Description of the task:
Work through the data line by line, gathering every line that has the word "split".

Dataset extract:
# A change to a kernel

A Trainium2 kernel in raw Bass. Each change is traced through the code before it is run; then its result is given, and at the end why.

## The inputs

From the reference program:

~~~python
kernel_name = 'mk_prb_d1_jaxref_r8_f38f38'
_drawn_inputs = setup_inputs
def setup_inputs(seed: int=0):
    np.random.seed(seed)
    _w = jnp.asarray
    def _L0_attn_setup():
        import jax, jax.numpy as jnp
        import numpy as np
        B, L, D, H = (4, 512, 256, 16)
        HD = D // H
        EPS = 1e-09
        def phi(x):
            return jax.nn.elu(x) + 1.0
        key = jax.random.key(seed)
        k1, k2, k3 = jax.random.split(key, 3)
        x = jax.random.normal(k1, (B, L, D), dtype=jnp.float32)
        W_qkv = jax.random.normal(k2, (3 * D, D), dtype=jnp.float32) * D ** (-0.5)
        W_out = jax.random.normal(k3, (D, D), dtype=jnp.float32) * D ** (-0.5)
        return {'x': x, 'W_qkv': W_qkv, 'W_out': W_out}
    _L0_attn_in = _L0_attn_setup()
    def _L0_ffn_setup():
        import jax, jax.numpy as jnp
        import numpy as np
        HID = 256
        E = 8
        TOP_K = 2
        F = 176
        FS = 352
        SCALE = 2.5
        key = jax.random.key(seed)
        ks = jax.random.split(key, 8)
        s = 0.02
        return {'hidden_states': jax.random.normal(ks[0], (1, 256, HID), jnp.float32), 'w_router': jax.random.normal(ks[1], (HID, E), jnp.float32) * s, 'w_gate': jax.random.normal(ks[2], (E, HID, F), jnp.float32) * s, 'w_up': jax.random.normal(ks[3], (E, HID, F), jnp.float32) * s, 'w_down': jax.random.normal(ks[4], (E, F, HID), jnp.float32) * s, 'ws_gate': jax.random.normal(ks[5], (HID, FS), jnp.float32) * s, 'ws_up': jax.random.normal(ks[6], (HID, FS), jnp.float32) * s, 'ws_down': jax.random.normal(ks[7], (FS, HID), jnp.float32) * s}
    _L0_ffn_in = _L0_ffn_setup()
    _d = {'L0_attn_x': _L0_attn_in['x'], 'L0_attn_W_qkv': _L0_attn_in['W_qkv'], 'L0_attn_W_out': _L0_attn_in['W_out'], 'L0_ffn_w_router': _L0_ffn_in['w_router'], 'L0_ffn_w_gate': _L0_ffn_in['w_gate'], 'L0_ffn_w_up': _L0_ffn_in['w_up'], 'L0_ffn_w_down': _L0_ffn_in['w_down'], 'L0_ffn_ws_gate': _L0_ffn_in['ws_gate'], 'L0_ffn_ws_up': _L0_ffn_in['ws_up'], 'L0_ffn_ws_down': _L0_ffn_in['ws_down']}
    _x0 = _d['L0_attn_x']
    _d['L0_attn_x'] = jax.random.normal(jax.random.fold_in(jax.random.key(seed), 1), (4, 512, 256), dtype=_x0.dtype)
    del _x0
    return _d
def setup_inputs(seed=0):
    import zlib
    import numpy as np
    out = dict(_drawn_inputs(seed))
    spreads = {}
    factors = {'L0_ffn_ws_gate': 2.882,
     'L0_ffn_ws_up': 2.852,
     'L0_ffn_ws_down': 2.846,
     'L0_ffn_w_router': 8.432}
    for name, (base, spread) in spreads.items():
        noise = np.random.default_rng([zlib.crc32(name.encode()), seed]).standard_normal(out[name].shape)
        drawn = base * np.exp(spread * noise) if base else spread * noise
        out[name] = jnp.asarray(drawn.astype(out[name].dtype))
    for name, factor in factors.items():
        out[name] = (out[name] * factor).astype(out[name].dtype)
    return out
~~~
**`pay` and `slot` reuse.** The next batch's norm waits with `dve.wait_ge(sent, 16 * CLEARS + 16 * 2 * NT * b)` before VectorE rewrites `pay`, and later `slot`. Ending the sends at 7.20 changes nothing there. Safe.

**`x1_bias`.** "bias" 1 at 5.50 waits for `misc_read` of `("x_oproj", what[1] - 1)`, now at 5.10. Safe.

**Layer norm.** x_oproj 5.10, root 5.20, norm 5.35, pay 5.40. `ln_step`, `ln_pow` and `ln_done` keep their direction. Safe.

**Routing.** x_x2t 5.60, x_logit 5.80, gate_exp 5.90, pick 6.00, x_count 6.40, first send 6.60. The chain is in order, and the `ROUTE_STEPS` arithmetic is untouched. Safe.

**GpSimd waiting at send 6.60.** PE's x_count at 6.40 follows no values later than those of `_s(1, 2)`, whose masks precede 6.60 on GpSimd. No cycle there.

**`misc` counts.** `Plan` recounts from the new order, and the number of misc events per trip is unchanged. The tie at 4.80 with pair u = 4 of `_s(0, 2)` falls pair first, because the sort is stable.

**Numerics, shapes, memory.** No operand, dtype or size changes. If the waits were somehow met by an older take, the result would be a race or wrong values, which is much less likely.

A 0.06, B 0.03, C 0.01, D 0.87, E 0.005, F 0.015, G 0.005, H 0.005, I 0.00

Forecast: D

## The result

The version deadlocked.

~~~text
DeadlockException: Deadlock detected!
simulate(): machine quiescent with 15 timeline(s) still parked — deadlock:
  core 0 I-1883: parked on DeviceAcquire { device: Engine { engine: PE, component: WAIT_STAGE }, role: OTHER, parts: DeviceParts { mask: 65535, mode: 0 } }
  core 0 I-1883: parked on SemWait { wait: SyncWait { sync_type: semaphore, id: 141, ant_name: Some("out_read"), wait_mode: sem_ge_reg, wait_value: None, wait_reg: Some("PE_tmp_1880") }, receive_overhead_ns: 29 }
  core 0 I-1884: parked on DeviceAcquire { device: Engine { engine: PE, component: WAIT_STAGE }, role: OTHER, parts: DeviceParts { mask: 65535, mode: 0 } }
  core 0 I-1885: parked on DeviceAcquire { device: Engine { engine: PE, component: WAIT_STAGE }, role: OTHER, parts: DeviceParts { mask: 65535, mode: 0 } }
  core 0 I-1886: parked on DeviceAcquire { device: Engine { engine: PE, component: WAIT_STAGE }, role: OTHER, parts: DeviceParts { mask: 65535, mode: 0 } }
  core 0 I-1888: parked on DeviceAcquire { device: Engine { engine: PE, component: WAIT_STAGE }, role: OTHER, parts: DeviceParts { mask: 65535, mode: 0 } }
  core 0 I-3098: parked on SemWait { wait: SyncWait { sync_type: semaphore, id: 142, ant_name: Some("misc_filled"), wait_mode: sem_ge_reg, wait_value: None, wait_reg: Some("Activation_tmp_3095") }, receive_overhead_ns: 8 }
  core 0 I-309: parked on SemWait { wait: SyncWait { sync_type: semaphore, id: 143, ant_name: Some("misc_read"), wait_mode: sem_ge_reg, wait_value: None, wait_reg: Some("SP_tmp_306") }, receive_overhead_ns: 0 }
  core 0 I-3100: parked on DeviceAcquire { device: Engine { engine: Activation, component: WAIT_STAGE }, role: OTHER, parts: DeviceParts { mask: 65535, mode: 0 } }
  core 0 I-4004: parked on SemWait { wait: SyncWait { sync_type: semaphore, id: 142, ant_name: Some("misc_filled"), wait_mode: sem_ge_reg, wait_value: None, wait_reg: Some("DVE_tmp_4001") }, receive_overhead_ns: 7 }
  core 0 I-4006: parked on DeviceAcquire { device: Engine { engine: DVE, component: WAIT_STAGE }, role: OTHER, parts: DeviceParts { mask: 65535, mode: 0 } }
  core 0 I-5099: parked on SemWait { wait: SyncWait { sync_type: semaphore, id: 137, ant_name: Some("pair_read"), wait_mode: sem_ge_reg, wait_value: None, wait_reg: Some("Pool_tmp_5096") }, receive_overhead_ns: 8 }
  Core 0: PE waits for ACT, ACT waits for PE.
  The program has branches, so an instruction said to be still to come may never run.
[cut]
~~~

Output for this exercise:
        k1, k2, k3 = jax.random.split(key, 3)
        ks = jax.random.split(key, 8)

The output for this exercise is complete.